Shipping the container: look at CVMFS as a possibility

  • Also possible to use ncm-download or similar thing to bring the container to the bare metal machine

Possible issue with grid WN: CVMFS access from the chrooted environment

  • Possibility to share the cache between the bare metal machine and all the containers?

ncm-spma: add ability to manage chrooted environment

  • Pass the reference to the chroot environment to YUM?
  • Also look at schroot utility that can create a chrooted environment from the current environment

Luis: ncm-cdispd can work in a chroot environment if the directory where initialized and the chroot environment was initialized

  • Easiest way to initialized the container is to use a “magic tarball” available from openvz (or Docker?)

Aquilon

Aquilon console: allows to display machines characteristics and change characteristics of machines in the sandbox (e.g. personality)

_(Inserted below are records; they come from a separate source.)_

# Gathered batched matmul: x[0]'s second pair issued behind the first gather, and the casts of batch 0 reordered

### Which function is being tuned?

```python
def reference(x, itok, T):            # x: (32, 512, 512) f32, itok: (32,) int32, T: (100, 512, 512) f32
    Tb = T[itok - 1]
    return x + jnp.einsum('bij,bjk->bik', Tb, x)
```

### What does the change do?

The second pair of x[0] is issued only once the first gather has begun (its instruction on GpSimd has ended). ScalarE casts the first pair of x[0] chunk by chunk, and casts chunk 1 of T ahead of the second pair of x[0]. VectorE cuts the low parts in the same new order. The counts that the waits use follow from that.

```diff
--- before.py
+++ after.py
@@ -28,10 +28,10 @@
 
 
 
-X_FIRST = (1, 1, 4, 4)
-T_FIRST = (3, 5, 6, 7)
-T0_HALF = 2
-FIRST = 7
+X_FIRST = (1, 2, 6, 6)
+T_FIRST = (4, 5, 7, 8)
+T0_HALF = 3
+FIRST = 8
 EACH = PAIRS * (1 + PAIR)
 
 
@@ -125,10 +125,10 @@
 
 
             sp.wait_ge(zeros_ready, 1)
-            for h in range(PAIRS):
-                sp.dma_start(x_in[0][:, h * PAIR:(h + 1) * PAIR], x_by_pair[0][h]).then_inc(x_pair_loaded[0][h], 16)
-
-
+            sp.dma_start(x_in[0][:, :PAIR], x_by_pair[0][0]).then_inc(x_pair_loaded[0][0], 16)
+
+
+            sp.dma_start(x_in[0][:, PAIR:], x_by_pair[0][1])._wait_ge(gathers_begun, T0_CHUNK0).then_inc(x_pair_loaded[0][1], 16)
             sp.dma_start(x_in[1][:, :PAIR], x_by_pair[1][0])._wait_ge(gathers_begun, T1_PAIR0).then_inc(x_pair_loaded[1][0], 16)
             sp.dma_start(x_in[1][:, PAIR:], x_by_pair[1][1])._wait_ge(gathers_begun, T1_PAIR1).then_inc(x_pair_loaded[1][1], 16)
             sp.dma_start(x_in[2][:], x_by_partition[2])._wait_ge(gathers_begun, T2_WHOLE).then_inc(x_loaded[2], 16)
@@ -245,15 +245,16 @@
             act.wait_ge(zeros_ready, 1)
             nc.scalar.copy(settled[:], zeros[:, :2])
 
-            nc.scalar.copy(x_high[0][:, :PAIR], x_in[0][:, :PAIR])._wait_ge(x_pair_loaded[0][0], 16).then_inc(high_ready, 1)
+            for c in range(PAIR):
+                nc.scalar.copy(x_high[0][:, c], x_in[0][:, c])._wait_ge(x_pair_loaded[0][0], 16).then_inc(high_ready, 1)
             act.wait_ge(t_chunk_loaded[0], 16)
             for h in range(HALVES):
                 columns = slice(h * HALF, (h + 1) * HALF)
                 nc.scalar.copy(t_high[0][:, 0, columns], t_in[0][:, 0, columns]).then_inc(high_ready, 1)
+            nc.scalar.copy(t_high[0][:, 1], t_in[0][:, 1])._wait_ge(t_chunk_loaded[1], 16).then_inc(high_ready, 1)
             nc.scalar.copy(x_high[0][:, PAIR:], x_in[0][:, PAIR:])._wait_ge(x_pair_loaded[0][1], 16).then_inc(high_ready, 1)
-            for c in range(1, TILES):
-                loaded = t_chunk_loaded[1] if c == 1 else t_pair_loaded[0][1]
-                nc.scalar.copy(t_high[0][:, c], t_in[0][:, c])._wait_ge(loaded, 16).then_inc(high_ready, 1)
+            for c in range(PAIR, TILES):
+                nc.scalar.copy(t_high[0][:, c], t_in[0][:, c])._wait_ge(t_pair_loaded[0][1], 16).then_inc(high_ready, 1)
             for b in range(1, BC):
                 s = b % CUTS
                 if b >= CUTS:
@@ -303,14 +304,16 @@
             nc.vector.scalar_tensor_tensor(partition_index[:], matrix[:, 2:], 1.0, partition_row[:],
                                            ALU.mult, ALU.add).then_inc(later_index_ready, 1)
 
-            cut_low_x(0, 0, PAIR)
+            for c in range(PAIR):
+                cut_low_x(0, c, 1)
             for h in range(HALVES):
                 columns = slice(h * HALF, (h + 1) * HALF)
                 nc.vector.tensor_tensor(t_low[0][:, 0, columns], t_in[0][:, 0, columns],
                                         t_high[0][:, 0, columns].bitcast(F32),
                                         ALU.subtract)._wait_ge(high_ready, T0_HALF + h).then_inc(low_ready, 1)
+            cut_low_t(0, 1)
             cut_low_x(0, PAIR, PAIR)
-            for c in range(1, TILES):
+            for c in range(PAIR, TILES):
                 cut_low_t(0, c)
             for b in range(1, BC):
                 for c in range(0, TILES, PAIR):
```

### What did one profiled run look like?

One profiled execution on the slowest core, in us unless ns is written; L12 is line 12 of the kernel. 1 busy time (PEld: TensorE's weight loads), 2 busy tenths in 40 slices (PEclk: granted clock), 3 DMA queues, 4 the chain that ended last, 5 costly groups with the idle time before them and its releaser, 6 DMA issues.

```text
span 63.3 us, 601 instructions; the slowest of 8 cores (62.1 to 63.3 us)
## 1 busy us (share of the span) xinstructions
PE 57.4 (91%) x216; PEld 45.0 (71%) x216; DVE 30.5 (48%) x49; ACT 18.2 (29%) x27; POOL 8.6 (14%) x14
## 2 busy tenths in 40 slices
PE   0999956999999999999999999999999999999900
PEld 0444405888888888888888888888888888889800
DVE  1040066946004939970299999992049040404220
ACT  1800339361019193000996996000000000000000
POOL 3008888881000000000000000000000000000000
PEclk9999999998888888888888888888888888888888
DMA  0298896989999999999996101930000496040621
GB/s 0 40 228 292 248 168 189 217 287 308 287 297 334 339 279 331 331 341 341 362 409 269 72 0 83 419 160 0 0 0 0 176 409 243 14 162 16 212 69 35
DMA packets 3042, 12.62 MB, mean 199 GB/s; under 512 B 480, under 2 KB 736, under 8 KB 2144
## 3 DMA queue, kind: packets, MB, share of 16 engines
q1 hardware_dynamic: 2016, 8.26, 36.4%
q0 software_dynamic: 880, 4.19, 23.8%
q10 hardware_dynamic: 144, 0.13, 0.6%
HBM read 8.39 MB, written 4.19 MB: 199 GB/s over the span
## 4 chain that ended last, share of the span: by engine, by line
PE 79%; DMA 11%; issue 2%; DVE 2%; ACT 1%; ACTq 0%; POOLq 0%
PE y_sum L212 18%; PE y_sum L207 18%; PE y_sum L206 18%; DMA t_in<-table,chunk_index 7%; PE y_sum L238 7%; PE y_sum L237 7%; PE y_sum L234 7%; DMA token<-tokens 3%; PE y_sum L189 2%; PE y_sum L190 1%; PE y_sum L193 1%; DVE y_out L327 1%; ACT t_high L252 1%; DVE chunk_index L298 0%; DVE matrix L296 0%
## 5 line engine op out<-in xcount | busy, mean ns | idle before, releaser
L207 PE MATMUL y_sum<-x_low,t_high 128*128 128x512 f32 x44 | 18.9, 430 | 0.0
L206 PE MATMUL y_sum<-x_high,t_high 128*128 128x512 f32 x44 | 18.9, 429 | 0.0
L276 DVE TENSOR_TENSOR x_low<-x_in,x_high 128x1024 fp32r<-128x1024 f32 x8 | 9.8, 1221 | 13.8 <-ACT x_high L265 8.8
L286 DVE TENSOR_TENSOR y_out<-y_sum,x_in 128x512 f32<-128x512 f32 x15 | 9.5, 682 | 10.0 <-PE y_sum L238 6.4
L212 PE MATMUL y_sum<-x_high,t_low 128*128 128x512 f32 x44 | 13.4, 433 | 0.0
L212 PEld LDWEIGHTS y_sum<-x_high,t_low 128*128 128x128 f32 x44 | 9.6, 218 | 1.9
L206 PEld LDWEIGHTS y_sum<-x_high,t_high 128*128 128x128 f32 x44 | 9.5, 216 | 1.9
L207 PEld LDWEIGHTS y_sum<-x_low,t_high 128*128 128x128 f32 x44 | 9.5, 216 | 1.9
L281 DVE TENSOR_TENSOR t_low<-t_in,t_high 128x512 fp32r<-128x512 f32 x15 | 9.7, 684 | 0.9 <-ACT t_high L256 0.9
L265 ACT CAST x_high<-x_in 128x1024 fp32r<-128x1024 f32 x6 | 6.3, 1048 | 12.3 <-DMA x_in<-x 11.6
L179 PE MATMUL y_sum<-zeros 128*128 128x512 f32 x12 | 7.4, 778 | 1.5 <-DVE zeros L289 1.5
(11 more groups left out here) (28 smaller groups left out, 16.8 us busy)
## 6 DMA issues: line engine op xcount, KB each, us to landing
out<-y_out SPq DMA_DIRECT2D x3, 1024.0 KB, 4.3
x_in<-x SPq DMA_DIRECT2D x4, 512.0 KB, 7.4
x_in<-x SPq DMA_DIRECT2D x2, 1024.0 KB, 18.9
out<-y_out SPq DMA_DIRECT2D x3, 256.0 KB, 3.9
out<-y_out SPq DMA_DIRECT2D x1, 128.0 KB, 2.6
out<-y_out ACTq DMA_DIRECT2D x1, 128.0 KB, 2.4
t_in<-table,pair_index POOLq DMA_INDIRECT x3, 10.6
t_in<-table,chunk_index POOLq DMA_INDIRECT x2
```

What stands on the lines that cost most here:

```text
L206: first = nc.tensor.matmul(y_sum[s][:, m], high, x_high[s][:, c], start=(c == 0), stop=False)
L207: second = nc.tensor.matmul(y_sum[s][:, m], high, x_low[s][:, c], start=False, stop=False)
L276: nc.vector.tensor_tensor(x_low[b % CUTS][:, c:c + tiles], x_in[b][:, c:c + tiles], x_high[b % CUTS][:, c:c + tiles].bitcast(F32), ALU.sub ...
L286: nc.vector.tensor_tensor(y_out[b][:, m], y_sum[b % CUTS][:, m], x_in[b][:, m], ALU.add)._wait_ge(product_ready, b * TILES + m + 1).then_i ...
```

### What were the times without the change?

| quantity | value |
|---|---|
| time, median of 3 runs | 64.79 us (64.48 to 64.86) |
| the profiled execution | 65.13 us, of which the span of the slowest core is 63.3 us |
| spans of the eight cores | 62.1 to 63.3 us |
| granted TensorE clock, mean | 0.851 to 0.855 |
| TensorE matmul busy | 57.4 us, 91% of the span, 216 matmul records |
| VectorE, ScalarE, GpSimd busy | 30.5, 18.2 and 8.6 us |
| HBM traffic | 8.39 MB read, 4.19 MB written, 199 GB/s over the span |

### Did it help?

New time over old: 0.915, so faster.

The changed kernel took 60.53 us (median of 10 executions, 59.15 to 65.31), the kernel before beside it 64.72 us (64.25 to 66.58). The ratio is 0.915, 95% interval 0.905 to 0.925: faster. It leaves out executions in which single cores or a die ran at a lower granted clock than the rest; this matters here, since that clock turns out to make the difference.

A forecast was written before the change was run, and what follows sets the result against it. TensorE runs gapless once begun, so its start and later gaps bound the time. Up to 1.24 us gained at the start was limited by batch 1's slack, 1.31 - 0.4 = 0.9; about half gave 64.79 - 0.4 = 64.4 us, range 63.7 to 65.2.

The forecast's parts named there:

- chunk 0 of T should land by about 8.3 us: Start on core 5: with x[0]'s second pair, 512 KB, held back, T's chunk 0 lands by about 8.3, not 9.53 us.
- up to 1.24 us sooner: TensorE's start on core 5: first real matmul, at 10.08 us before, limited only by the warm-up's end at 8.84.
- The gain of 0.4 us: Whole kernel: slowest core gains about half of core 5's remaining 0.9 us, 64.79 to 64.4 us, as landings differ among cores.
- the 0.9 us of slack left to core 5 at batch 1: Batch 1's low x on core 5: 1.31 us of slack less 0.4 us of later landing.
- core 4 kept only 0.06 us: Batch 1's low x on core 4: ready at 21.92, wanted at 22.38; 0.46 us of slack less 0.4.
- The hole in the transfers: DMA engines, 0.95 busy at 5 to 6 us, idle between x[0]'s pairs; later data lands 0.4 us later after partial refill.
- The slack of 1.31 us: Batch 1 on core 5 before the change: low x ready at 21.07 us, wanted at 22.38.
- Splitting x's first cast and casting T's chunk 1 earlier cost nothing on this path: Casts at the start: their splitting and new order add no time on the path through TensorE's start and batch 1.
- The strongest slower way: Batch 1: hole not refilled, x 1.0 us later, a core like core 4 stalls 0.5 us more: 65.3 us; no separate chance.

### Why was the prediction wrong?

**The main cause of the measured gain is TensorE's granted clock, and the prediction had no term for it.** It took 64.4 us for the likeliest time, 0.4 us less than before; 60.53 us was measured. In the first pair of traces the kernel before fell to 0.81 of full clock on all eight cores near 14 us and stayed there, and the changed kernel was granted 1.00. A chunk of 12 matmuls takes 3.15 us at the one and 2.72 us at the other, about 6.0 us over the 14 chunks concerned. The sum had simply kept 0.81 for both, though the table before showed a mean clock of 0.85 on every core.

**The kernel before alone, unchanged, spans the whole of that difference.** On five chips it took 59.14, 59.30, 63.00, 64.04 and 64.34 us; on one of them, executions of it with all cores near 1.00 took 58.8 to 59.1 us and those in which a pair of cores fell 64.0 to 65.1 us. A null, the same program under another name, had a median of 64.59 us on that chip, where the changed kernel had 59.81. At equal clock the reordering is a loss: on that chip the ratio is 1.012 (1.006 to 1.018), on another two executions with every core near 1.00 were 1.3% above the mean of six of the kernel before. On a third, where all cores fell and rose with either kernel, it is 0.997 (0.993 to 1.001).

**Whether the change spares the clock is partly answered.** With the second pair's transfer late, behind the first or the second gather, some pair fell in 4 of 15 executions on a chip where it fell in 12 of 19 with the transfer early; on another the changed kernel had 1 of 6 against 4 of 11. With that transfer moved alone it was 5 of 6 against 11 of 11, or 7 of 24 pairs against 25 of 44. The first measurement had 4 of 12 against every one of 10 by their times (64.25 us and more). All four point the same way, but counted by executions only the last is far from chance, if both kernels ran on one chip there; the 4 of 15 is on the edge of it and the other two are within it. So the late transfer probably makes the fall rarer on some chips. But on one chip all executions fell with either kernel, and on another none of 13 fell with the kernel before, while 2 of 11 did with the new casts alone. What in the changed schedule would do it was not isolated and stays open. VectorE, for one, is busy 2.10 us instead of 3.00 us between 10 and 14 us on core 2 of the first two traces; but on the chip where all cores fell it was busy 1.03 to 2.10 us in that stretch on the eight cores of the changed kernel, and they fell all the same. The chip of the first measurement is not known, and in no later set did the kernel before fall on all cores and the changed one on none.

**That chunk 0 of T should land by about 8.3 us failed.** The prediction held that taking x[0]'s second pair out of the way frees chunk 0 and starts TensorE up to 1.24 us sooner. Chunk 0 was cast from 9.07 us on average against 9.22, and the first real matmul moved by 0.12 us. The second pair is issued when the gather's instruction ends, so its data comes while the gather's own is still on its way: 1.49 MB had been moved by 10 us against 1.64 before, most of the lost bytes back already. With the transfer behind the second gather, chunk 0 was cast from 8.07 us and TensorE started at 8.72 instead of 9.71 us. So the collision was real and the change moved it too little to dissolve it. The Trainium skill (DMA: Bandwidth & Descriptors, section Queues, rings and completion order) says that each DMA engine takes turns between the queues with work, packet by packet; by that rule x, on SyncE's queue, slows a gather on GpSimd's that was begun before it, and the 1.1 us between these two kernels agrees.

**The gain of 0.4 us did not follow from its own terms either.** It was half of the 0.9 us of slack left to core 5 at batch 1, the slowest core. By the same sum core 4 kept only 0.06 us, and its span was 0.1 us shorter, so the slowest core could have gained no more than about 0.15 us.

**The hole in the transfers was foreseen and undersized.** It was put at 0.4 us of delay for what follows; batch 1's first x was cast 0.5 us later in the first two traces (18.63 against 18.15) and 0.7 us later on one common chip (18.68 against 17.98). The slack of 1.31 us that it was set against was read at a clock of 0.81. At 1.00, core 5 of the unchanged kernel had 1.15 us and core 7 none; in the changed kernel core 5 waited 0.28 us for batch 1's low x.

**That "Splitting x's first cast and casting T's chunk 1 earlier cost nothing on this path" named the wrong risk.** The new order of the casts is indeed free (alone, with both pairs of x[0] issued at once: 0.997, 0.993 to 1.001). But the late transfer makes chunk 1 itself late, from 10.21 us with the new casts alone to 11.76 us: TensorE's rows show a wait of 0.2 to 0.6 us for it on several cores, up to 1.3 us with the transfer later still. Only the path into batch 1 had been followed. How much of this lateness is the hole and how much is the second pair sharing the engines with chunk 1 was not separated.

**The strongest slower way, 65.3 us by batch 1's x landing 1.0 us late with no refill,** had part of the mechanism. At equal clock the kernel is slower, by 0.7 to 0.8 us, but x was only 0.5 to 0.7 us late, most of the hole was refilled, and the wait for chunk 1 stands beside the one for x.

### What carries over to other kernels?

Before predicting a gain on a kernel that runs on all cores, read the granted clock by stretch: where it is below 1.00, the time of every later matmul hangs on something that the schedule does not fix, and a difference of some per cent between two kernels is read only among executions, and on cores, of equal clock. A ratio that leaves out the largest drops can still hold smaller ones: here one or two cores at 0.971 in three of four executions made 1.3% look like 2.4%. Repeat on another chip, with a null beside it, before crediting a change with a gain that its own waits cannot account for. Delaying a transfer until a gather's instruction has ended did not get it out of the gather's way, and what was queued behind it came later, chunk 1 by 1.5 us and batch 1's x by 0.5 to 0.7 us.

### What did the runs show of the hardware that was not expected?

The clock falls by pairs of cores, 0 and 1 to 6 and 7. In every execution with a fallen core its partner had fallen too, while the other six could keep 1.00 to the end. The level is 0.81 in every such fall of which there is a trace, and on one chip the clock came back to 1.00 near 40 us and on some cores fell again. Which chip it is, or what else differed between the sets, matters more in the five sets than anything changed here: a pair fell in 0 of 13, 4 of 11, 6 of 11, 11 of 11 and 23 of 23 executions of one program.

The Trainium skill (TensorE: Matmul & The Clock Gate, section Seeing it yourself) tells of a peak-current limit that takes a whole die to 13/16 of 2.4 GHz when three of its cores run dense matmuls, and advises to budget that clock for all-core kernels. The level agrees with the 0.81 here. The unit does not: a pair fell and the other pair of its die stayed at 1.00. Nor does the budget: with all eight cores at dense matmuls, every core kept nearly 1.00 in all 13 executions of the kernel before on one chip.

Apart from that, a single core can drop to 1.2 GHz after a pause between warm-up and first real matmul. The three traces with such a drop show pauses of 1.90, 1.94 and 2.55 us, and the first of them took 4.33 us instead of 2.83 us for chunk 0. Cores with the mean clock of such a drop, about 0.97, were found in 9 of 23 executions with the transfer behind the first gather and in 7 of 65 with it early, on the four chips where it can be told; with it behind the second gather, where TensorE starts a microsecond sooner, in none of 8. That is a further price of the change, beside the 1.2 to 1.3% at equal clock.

  • Consume the JSON profiles

Increasing adoption: what is needed?

  • Assess template library readiness for Aquilon: RAL may try to help
  • Provide scripts to build Aquilon inventory and define Aquilon objects from existing (SCDB) profiles: some examples/starting points done by Luis at UGent, push them to Aquilon repo as contrib
  • Review the Getting Started and update the contents to match last version of Aquilon

Other Core Components

perl-LC

Author recommended to get rid of it as it is now unmaintained

  • Suggested perl No-Worries as a replacement
    • Also done by Lionel, with a pretty similar API
    • Perl 5 License (Artistic 1 & GPL 1) should be ok for us
    • Checked with Lionel: No-Worries is really a public module, conversely to perl-LC, with open sources and (best-effort) support
      • Last release: April 2014

Strategy proposed

  • No new usage of perl-LC in existing or new components
  • When updating existing components, replace perl-LC calls by relevant perl-CAF calls
  • Add a CAF::FileReader API to open a file with modifications disabled
    • Trivial but better than asking people to set the no update flag themselves
  • Update perl-CAF to use something else than perl-LC internally
    • Transparent to CAF users

Open a master issue for perl-LC replacement with sub-issues per perl-LC areas (files, processes, exceptions, syslog…)

Main Issues and Next Milestones

Review of 14.10 issues done.

Conclusion

Next workshop in Grenoble (France), March 3-5, 2015.